> [WORK INSTRUCTIONS]
Find all lines below containing the string "check" and return them.
**** GIVEN RECORDS ****
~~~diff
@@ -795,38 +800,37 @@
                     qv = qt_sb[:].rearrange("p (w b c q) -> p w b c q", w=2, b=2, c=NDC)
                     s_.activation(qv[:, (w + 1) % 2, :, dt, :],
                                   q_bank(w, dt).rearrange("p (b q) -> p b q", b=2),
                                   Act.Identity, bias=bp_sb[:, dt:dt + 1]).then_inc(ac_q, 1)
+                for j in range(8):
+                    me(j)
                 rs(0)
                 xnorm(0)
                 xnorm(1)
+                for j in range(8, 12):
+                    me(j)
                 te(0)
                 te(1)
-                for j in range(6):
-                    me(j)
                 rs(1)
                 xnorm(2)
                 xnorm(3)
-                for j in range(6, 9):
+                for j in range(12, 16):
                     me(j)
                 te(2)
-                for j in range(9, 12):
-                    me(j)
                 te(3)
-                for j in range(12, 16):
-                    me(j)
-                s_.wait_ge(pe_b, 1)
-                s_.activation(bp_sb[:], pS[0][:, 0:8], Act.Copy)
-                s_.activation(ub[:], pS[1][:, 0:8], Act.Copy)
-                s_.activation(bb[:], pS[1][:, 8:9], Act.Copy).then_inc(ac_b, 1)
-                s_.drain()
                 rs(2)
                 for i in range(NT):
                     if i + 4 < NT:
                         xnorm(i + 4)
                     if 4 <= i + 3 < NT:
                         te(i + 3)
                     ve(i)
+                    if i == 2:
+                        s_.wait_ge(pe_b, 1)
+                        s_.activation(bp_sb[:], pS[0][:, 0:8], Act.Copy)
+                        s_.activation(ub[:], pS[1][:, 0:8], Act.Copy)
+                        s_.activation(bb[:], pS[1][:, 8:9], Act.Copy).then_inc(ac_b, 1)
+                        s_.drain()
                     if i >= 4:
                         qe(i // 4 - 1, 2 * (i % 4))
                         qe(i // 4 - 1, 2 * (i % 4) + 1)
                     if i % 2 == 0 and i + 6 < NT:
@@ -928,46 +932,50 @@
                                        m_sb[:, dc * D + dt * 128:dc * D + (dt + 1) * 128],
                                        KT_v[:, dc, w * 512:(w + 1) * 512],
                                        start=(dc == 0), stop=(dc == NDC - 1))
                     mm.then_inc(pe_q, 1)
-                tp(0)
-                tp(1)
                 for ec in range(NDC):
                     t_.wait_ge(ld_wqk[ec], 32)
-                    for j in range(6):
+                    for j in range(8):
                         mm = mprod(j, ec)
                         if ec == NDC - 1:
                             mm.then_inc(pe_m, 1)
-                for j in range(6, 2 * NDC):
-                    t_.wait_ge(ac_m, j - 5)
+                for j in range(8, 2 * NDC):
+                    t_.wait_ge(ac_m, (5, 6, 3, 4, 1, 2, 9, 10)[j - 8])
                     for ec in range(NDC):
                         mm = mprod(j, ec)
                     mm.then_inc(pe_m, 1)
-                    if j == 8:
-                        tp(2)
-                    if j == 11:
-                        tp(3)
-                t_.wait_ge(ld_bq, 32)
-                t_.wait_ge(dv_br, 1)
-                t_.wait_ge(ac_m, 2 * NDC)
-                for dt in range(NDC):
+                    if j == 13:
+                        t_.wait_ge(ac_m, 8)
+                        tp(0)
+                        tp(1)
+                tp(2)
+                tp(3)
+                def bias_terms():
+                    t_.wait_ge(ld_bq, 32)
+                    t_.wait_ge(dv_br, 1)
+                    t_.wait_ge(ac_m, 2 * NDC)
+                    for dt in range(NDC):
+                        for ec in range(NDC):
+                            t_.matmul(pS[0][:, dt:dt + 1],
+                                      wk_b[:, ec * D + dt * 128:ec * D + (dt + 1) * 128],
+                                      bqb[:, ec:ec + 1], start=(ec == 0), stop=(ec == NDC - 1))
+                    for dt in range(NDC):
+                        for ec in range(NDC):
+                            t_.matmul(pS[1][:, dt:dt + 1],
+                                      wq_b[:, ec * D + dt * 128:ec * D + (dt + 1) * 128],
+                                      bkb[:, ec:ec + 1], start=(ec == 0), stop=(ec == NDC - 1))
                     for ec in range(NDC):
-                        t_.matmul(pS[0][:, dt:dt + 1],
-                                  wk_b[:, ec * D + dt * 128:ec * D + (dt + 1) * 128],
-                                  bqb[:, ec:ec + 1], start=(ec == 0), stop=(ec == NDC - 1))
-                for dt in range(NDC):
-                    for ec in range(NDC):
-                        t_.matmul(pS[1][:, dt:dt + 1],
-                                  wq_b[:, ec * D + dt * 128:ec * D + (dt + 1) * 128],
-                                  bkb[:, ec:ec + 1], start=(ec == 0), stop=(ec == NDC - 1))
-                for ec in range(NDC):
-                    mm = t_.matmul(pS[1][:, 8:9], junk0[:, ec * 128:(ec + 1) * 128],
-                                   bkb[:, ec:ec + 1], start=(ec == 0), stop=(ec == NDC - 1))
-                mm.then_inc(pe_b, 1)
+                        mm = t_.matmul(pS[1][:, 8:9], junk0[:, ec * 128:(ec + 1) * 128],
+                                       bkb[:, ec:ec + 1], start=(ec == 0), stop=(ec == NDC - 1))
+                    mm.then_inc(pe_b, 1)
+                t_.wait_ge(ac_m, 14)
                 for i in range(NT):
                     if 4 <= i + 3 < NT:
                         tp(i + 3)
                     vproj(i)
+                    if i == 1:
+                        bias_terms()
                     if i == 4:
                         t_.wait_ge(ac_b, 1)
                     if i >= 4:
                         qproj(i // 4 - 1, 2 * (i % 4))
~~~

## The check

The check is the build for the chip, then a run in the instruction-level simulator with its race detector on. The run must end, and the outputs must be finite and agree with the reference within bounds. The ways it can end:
****
> [EXERCISE RESPONSE]
## The check
The check is the build for the chip, then a run in the instruction-level simulator with its race detector on. The run must end, and the outputs must be finite and agree with the reference within bounds. The ways it can end:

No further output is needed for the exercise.